Since that day when the nations "agreed to disagree" with the warring powers of Central Europe, Christian Scientists, quickly accepting a situation which was virtually forced upon them by the logic of events, have been proving their faith by their works in a field entirely new to them, that is, in the Army and Navy camps, barracks, hospitals, and even prisons. Here they have ministered first to the needs of those who were already relying upon Christian Science in all their affairs, and secondly to all those who were hearing, though sometimes but faintly, the whisperings of Truth. Thus scores of men and women, all agreeing in plan and purpose, were soon at work among the hundreds of thousands of men concentrated for training at the great camps. Here daily was distributed The Christian Science Monitor by thousands, to the great satisfaction of the Army. Here the vest pocket editions of the Bible and "Science and Health with Key to the Scriptures," now so familiar to every Christian Scientist, were given to large numbers of men in the service, and always without cost of them. Here to that multitude of "unprejudiced minds" mentioned by our Leader on page 570 of Science and Health, which largely made up our fighting forces, was extended that aid and comfort which constitutes Welfare and Relief work; and here, too, was performed the task of removing veritable mountains of misunderstanding, bias, and incorrect thinking about Christian Science from the minds of many of those who had been given a false concept of this religion. Here hundreds were taught to study Christian Science, to work out their own problems by metaphysical means, to know how and why to depend on God, divine, omnipotent good, under all the circumstances of war. Here also they were instructed how to hold group readings of the Lesson-Sermon, in order that whenever two or three were gathered together they might have this encouragement. In these and other ways the Christ healing was made available to all.
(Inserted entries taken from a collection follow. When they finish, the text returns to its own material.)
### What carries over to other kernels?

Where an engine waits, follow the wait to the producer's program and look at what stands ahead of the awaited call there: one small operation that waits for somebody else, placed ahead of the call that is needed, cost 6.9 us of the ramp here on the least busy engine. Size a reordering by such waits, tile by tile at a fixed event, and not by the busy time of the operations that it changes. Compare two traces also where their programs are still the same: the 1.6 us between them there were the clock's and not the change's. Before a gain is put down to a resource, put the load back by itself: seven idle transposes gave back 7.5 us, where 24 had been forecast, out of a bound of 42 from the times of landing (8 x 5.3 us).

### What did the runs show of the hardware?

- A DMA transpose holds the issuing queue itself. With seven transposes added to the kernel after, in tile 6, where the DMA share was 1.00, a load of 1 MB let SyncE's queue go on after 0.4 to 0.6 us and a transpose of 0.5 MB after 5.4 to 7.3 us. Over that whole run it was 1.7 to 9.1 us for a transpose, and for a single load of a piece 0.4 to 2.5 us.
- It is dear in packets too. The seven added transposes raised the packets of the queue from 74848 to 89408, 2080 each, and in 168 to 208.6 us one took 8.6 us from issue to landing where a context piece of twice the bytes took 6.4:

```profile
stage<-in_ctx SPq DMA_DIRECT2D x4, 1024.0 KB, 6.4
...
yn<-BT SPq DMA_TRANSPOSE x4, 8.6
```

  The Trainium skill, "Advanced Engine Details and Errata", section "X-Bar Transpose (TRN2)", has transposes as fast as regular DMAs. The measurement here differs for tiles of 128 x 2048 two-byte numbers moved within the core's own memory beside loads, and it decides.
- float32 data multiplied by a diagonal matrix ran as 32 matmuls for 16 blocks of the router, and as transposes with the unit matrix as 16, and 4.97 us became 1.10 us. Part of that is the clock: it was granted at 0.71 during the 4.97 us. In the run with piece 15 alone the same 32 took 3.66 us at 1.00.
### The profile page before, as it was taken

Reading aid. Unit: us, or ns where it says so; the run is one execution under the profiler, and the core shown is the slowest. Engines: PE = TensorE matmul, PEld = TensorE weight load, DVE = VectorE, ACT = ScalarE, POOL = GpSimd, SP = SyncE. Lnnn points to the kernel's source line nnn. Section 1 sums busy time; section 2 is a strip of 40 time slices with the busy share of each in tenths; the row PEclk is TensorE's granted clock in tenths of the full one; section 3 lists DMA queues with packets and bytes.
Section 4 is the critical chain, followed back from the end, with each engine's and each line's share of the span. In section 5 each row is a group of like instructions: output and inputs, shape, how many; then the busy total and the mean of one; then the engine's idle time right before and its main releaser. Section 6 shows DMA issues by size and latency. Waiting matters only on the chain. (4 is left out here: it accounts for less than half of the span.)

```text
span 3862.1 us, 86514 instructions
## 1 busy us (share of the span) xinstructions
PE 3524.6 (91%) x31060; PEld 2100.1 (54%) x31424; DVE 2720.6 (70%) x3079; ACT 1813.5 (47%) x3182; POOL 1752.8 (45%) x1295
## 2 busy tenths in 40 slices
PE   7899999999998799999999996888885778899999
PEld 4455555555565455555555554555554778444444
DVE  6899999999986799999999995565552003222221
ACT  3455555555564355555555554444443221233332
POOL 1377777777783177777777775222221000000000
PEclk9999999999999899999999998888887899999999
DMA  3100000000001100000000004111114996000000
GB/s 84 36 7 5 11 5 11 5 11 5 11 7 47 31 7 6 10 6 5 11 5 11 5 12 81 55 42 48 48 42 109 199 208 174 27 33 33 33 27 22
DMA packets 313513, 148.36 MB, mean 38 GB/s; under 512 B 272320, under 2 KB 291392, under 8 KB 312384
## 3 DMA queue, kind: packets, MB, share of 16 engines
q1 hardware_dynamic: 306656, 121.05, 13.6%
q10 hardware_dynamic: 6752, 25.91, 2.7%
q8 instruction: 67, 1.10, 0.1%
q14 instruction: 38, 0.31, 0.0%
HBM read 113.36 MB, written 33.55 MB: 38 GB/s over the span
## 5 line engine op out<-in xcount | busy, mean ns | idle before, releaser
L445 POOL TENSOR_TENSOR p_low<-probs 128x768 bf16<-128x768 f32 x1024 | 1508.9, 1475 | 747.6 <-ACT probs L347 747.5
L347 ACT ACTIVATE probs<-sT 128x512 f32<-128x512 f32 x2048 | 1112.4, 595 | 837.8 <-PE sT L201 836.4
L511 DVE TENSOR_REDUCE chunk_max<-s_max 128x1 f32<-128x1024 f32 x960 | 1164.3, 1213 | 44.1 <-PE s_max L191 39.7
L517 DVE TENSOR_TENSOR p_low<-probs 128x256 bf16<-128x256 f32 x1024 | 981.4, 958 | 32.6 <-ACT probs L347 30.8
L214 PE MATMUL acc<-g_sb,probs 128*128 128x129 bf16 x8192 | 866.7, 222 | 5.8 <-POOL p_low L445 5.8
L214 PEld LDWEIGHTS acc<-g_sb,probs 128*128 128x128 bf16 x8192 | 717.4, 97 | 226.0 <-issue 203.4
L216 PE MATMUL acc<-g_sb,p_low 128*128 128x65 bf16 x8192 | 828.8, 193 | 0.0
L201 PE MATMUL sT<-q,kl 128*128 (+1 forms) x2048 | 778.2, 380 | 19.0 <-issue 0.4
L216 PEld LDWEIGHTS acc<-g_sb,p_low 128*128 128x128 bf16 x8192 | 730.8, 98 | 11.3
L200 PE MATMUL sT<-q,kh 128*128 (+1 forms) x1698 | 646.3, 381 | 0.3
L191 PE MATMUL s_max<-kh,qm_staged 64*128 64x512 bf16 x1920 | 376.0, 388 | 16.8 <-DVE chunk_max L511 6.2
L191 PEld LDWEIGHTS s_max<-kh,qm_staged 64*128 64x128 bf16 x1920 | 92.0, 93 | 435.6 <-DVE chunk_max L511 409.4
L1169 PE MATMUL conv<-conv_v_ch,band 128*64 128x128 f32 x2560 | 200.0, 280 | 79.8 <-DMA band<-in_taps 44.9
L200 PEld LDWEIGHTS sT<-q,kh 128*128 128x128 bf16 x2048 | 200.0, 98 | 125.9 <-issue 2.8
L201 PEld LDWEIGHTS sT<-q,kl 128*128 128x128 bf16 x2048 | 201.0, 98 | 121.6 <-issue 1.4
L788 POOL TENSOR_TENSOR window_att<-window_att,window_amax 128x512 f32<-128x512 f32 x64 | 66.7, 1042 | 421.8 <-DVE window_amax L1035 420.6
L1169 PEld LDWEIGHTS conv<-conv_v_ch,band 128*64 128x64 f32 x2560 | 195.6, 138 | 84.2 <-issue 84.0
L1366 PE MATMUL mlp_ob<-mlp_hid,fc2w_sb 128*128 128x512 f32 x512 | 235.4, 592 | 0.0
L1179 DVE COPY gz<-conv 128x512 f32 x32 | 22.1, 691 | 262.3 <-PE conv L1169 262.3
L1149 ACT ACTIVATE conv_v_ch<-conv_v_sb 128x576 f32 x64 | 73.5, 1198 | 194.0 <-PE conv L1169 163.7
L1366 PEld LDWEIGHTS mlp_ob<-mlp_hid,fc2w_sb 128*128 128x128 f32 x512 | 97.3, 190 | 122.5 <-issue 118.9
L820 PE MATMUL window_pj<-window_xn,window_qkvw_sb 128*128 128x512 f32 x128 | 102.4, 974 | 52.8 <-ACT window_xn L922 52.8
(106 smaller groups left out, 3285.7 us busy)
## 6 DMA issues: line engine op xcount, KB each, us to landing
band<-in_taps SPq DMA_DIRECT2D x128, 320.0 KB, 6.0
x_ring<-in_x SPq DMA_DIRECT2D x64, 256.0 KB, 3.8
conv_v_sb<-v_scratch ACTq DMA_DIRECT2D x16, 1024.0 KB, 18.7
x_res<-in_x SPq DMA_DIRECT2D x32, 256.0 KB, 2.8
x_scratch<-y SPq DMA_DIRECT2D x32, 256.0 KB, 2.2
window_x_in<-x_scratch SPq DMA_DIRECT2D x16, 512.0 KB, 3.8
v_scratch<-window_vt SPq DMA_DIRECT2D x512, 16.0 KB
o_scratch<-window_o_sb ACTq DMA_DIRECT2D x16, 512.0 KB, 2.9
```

So it was that for at least eighteen months in trench and camp, in heat and cold, in mud and snow, on land and sea, the power of divine Mind to remove the murderous dead weight of fear and discouragement, of sickness and sin, of hate and injustice, of death and disaster, which often threatened to crush completely many a young crusader, was proved daily, and that, too, by a rapidly increasing number and in ways that to them seemed quite as miraculous as did to Peter the lifting and removal by the angels of the dead weight of prison chains that weighed him down in Herod's dungeon. As in Peter's time, when many were gathered together praying for him, so the unselfish united thought, working in support of the men in camp, field, and rest areas, greatly aided the work of the practitioners or Camp Workers, as those who did the field work were generally called. It also wonderfully strengthened the groups of two, three, or more Christian Science soldiers who here and there, scattered all over the world, were depending wholly on divine Mind for their protection and guidance. This spiritual support helped them to realize that "the everlasting arms" were indeed underneath and around and above, whether their duties called them to sow a barrage of mines across the North Sea, rush a machine gun nest, or march along a shell swept road. And what a comfort this was as they held their simple Sunday services or Wednesday evening meetings in the shadow of a gun turret on some mighty dreadnought in mid-ocean, or in a shell hole in the Argonne.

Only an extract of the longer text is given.